Foreign Exchange Products

We believe trading volume for foreign exchange products declined in the first quarter of 2009, when compared with the same period in 2008, due largely to extreme market volatility, convergence of global interest rates and increased risk aversion by market participants resulting from the recession. The average daily volume for the Japanese yen products decreased 41% to 90,000 contracts per day in the first quarter of 2009. In the first quarter of 2009, the average daily volume of electronically-traded foreign exchange products accounted for 96% of total foreign exchange average daily volume compared with 94% in the same period of 2008.

Commodity and Alternative Investment Products

The overall trading volume for commodities increased in the first quarter of 2009 when compared with the same period in 2008 due primarily to the addition of exchange-traded NYMEX products to our existing product lines. NYMEX products consist mainly of energy futures and options as well as futures and options on precious and base metals.

During the first quarter of 2009, volume for standard corn products decreased by 24% to an average of 237,000 contracts per day. Average daily volume of standard soybean products declined by 24% to 167,000 contracts in the first quarter of 2009 when compared with the same period in 2008. We believe the decline in overall commodities volume was due primarily to the decreased investment in commodities as an asset class resulting from the recession.

CME ClearPort Services

Average daily volume for over-the-counter contracts cleared through CME ClearPort (formerly NYMEX ClearPort prior to the merger in August 2008) increased by 33% to 0.6 million contracts in the first quarter of 2009 when compared with the first quarter of 2008. Contracts cleared through CME ClearPort include primarily natural gas, crude oil and other energy-related contracts. The revenue contributed by CME ClearPort clearing services was $67.0 million in the first quarter of 2009. Approximately 91% of CME ClearPort revenue in the first quarter of 2009 was attributable to natural gas, petroleum and crude oil contracts.

Average Rate per Contract

In the first quarter of 2009, the increase in the average rate per contract when
compared with the same period of 2008 contributed to an increase in revenues.
All amounts in the following table exclude TRAKRS and Swapstream products.

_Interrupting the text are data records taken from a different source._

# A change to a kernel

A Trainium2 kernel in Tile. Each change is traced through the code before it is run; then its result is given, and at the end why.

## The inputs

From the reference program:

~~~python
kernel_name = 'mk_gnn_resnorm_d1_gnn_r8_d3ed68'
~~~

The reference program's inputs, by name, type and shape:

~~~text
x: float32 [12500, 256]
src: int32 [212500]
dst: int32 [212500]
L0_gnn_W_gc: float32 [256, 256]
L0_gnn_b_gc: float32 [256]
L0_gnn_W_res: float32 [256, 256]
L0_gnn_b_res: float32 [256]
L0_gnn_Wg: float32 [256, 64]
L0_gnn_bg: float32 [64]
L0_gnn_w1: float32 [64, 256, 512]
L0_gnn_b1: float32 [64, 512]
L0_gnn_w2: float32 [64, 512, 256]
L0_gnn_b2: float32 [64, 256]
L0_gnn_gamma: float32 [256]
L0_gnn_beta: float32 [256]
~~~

                                                 Quarter Ended March 31,
                                                   2009            2008       Change
 Total volume (in millions)                           633.7           833.8      (24 )%
 Clearing and transaction fees (in millions)   $      527.7    $      524.9        1
 Average rate per contract                     $      0.833    $      0.630       32

The increase in the overall rate per contract was primarily attributable to the addition of NYMEX products and CME ClearPort services to our existing offerings. For the first quarter of 2009, average rates per contract for NYMEX products and CME ClearPort services were $1.476 and $1.745, respectively. In addition, the overall rate per contract increased due to a lower portion of CME interest rate products as a percentage of total volume compared with CME equity products, which have a higher rate per contract. As a percentage of total volume, equity products trading volume increased by 13% in the first quarter of 2009, while interest rate products volume decreased by 16% when compared with the same period in 2008.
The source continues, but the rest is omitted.